Input records below:

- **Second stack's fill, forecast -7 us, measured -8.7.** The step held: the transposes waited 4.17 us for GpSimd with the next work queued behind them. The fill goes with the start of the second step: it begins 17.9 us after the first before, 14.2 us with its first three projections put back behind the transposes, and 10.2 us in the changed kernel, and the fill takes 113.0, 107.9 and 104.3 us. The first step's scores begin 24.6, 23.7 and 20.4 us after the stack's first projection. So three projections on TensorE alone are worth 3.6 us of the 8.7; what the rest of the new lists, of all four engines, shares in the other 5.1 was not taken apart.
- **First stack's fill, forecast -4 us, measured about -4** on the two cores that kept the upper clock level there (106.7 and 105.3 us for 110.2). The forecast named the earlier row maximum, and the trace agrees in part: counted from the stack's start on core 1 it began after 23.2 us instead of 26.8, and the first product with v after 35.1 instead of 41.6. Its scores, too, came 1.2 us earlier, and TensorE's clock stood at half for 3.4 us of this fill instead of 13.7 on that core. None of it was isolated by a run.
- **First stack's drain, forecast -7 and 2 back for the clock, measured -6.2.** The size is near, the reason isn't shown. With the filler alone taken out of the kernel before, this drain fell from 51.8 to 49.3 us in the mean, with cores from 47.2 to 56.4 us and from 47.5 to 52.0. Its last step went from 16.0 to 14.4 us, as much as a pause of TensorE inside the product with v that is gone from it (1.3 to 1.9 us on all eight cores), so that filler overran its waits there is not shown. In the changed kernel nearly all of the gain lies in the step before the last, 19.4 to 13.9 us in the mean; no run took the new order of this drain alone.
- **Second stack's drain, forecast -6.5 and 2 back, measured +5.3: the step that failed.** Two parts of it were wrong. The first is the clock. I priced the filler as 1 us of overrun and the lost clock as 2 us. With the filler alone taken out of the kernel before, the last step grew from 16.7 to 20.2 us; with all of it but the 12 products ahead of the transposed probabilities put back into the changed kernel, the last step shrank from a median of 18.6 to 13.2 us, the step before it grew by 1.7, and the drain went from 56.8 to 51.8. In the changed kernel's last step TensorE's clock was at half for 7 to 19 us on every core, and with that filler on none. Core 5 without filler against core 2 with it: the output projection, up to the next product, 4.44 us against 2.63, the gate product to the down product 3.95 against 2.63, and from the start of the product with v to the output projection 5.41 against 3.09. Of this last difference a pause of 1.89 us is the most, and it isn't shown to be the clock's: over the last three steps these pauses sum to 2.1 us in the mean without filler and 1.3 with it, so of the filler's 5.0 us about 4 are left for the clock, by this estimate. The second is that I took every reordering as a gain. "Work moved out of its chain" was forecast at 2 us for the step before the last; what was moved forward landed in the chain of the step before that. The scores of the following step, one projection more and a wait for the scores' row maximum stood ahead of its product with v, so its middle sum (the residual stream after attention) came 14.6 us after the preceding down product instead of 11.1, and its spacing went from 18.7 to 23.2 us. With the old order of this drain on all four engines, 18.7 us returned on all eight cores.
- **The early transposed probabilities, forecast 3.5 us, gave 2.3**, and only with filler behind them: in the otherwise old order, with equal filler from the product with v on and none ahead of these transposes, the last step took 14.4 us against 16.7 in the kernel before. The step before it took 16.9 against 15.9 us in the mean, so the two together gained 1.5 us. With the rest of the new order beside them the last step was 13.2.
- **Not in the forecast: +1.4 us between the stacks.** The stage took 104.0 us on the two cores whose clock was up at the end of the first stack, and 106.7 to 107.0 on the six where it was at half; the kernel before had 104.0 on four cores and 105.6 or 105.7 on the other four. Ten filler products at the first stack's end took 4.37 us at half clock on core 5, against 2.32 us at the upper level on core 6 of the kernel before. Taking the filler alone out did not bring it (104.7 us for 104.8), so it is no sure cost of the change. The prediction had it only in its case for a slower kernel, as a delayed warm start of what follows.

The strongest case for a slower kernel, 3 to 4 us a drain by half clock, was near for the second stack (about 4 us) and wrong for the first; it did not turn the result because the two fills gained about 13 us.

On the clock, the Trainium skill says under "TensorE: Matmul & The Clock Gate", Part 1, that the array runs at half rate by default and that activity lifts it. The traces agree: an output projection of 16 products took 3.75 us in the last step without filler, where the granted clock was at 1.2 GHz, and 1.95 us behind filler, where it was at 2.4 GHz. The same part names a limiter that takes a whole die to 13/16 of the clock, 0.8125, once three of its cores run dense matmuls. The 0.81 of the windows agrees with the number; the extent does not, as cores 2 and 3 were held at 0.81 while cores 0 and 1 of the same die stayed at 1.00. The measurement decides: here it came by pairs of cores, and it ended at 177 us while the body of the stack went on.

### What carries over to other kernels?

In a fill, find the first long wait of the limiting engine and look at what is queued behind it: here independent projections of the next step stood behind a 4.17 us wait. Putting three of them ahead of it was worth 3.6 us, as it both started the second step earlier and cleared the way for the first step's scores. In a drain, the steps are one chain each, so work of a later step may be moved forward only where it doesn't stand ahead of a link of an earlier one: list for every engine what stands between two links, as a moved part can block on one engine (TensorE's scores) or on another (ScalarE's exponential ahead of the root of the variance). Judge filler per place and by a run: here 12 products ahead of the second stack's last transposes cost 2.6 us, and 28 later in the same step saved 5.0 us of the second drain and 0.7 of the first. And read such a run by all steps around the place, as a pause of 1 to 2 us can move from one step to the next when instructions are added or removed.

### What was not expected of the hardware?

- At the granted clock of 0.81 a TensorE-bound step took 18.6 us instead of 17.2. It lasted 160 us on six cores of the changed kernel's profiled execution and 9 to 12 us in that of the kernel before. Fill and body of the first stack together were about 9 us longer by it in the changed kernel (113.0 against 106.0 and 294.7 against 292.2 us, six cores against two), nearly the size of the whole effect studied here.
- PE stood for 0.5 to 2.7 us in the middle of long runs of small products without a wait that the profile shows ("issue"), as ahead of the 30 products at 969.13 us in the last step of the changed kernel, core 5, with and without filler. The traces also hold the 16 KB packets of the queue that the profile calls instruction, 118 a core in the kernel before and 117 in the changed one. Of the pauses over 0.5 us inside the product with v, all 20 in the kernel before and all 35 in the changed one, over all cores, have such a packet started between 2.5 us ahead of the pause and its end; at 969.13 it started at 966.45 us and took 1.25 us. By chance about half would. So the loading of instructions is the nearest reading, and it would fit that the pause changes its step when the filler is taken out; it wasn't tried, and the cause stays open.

End of Input records.

§ **Work to complete**
Reproduce every line of the material above that has the string "there".

§ **Solution**
- **First stack's fill, forecast -4 us, measured about -4** on the two cores that kept the upper clock level there (106.7 and 105.3 us for 110.2). The forecast named the earlier row maximum, and the trace agrees in part: counted from the stack's start on core 1 it began after 23.2 us instead of 26.8, and the first product with v after 35.1 instead of 41.6. Its scores, too, came 1.2 us earlier, and TensorE's clock stood at half for 3.4 us of this fill instead of 13.7 on that core. None of it was isolated by a run.
- **First stack's drain, forecast -7 and 2 back for the clock, measured -6.2.** The size is near, the reason isn't shown. With the filler alone taken out of the kernel before, this drain fell from 51.8 to 49.3 us in the mean, with cores from 47.2 to 56.4 us and from 47.5 to 52.0. Its last step went from 16.0 to 14.4 us, as much as a pause of TensorE inside the product with v that is gone from it (1.3 to 1.9 us on all eight cores), so that filler overran its waits there is not shown. In the changed kernel nearly all of the gain lies in the step before the last, 19.4 to 13.9 us in the mean; no run took the new order of this drain alone.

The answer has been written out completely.